Open Yoda Corpus

The language of one of the Star Wars franchise’s most enigmatic and powerful characters, the tiny green Jedi Master Yoda, has attracted a fair bit of attention from linguists due to its idiosyncrasies. A full review and bibliography of Yoda linguistics is beyond the scope of this blog post, but see for instance here, here and here.

Most people agree on the basic facts: what Yoda really likes to do is take a predicate or a verb phrase and stick it at the start of the clause. However, there is variation, and interesting nuances to be explored. As a service to the Yoda linguistics community I’ve collected all of Yoda’s lines from the movie and made them available here. Do what you want with them! (Of course, I make no claim to own Yoda or any of his utterances – more’s the pity.)
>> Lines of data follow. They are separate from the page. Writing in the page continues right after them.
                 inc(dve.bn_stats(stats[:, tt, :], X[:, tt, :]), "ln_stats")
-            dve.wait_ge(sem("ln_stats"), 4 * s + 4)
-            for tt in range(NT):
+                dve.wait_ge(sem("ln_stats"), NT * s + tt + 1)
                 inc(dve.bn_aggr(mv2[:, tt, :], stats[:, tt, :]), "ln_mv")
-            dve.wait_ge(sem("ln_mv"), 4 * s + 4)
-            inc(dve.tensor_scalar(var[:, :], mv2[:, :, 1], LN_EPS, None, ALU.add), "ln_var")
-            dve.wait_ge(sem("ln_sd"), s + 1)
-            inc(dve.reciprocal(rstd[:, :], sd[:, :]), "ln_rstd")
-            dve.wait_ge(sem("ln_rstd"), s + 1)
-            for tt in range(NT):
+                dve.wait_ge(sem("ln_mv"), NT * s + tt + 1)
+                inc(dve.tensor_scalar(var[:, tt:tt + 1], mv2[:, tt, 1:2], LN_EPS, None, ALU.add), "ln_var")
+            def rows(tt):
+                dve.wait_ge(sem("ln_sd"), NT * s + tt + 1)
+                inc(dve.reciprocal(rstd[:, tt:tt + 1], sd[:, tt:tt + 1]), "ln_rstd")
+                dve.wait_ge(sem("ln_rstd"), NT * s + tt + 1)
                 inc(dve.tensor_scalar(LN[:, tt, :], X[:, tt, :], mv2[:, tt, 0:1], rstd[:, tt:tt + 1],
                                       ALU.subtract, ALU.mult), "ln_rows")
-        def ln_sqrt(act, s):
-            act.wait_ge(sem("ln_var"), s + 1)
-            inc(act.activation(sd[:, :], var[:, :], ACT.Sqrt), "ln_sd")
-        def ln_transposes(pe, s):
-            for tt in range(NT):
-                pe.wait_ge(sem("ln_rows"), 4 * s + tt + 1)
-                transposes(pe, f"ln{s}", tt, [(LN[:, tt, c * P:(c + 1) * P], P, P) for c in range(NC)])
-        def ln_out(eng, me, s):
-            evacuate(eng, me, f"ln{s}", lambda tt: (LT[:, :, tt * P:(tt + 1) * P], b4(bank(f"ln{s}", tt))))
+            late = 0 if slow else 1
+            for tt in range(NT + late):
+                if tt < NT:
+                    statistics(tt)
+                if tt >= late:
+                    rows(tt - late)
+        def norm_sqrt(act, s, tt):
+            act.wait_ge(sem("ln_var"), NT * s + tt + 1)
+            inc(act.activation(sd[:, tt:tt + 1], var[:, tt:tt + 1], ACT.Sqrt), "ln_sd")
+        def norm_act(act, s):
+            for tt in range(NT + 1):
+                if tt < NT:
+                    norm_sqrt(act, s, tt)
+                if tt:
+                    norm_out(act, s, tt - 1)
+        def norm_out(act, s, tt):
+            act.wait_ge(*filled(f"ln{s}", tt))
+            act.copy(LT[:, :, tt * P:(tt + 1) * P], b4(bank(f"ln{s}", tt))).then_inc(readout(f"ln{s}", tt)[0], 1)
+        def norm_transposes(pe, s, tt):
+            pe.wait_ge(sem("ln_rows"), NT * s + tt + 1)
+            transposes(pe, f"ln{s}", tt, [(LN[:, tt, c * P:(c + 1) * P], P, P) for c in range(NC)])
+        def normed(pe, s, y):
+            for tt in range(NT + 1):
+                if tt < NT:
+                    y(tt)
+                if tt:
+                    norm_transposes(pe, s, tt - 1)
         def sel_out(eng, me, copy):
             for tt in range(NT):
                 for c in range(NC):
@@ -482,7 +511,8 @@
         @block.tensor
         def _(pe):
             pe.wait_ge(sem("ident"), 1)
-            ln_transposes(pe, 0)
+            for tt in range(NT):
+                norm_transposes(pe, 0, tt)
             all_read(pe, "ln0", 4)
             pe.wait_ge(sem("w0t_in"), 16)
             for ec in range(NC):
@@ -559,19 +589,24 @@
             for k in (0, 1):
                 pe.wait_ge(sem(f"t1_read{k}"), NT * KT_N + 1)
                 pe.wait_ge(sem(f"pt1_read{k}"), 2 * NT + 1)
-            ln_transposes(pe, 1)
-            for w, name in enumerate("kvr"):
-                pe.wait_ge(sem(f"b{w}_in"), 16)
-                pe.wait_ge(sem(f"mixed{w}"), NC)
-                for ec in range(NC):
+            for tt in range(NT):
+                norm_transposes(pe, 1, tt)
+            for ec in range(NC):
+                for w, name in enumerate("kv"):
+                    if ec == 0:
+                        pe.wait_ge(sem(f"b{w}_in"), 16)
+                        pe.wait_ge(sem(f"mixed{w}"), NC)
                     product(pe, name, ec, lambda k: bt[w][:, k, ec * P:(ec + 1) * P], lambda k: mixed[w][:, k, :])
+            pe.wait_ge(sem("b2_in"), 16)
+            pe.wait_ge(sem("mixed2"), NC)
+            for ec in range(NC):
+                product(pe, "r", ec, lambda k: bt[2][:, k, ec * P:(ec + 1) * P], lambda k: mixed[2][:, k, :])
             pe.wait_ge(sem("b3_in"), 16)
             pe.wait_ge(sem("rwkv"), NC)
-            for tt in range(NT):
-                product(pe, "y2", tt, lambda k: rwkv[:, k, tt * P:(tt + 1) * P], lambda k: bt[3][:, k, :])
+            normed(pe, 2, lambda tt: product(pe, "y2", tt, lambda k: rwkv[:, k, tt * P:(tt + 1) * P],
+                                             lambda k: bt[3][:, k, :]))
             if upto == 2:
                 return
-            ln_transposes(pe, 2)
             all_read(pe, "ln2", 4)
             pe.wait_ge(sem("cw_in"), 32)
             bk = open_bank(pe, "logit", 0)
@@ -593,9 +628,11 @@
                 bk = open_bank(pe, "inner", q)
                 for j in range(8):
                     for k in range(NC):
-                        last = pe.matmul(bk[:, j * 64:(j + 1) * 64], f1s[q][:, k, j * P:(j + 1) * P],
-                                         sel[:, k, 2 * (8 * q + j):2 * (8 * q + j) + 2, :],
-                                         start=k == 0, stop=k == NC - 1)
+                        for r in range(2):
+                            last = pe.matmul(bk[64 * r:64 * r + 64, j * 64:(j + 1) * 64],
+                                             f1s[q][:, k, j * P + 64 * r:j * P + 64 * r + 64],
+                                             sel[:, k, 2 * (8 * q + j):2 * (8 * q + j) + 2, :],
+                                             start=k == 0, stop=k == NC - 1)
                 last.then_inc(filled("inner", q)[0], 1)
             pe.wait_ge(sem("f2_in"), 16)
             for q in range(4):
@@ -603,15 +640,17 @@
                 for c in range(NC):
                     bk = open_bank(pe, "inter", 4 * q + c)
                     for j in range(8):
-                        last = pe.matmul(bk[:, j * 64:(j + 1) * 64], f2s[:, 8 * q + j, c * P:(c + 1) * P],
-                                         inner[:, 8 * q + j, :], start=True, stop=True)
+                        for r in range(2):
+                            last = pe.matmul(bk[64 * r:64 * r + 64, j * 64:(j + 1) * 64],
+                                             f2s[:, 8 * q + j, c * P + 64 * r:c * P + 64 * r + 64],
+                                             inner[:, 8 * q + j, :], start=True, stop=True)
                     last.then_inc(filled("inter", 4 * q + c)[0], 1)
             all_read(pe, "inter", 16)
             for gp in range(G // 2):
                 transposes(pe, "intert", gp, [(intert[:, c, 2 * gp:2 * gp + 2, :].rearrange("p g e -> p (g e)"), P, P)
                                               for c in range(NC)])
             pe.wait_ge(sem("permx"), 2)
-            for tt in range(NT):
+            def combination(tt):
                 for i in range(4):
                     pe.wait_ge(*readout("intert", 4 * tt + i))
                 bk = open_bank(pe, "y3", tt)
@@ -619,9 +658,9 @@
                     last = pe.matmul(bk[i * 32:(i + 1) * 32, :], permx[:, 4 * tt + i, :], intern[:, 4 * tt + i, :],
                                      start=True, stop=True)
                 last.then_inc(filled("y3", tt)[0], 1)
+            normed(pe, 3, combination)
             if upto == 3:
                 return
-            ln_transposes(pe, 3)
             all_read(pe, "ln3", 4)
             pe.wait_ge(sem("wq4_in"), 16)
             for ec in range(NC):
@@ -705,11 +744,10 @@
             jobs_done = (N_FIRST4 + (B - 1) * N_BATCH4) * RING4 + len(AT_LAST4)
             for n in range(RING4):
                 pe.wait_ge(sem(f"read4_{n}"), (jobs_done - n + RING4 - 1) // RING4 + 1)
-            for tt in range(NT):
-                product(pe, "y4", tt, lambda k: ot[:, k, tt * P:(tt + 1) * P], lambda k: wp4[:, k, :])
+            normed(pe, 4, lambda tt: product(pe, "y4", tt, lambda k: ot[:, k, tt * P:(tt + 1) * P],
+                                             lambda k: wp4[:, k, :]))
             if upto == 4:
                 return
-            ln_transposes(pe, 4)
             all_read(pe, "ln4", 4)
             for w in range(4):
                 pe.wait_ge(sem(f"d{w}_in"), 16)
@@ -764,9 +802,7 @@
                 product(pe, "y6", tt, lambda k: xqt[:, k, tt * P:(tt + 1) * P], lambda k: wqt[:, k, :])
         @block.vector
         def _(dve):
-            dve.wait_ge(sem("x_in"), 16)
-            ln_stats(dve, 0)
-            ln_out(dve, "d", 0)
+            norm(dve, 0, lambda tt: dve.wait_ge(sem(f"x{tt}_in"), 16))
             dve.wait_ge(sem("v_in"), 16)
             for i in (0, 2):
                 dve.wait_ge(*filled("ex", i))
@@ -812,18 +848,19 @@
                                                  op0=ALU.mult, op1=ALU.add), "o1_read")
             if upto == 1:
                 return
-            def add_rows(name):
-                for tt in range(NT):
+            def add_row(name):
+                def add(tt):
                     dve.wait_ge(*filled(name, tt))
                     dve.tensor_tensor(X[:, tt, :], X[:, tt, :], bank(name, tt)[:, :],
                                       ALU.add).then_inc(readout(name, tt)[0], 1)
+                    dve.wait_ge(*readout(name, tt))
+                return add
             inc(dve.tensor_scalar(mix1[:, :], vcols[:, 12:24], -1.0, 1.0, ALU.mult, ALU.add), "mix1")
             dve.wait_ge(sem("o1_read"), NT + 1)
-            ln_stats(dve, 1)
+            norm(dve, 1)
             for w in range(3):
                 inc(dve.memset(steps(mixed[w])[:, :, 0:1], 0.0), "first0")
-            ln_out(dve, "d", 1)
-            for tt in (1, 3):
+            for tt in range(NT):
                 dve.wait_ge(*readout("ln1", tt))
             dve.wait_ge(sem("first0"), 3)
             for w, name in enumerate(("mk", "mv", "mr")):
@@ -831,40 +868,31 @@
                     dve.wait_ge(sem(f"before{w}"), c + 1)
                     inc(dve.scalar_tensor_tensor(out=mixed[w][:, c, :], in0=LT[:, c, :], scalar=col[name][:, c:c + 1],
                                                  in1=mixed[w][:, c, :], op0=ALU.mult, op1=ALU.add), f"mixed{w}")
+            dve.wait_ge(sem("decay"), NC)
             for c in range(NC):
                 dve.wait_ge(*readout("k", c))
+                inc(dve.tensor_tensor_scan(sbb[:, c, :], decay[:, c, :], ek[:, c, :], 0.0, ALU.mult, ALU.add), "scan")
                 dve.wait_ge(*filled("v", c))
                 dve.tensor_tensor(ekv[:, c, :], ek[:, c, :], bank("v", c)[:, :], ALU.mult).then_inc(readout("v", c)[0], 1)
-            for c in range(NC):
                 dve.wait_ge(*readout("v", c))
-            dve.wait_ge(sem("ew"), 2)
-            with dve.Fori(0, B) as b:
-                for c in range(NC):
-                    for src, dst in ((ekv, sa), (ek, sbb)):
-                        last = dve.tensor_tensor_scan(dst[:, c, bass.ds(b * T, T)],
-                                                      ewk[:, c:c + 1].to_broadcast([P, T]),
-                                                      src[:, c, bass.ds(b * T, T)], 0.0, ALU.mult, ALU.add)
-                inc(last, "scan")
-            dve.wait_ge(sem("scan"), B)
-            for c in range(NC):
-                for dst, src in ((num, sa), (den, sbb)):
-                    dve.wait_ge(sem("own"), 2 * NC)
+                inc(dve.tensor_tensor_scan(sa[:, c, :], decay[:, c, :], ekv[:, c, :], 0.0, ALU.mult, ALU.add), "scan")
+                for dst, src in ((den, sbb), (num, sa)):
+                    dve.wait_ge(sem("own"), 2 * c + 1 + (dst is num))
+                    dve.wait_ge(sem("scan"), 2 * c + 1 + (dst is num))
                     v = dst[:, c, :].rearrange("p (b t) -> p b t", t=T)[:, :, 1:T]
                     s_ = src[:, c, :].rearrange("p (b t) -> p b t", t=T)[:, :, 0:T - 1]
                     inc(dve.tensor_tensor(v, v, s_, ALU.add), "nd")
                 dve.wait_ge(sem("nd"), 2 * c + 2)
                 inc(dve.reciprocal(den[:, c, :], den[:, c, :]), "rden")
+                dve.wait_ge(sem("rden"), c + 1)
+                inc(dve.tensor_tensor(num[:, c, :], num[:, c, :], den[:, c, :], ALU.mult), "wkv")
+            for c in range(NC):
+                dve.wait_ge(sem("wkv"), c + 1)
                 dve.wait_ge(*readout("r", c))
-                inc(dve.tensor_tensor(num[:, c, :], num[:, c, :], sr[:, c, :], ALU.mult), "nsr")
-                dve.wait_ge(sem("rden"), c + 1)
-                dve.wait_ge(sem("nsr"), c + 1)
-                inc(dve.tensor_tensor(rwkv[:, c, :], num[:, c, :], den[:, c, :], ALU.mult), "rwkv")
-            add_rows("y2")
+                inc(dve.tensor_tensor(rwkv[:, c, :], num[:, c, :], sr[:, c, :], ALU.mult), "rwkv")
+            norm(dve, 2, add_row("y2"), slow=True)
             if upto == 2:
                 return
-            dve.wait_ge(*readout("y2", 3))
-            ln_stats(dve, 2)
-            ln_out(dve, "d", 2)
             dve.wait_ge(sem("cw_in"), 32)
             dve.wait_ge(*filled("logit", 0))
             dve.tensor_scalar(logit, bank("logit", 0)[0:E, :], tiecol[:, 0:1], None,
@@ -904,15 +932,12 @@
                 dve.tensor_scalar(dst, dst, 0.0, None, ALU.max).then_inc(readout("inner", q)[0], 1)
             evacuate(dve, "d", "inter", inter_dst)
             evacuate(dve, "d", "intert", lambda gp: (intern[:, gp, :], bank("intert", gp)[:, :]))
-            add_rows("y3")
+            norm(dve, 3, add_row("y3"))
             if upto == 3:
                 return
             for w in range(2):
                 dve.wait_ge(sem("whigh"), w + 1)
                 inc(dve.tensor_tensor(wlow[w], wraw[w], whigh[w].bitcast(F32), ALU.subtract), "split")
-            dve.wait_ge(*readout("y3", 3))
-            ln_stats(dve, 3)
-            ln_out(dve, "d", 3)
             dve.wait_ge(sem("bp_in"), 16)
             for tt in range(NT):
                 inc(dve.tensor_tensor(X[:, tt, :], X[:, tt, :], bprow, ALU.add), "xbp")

The format is tab-separated, with the line itself in the first column and a code for what movie it’s from in the second column. The sources are, in the following order:

  • Empire Strikes Back (ESB): own watching and transcription
  • Return of the Jedi (RJ): own watching and transcription
  • Phantom Menace (PM): this script
  • Attack of the Clones (AC): this script
  • Revenge of the Sith (RS): this script
  • The Last Jedi (LJ): own watching and transcription, plus this link

With the prequel scripts, I’ve made some slight editorial tweaks to fix obvious typos and weird punctuation, but otherwise remained faithful. Yoda doesn’t appear in A New Hope or The Force Awakens.

The corpus itself can be found here.

Featured image: Yoda statue in California; photo from Wikimedia Commons, by GPS (CC-BY-SA 2.0).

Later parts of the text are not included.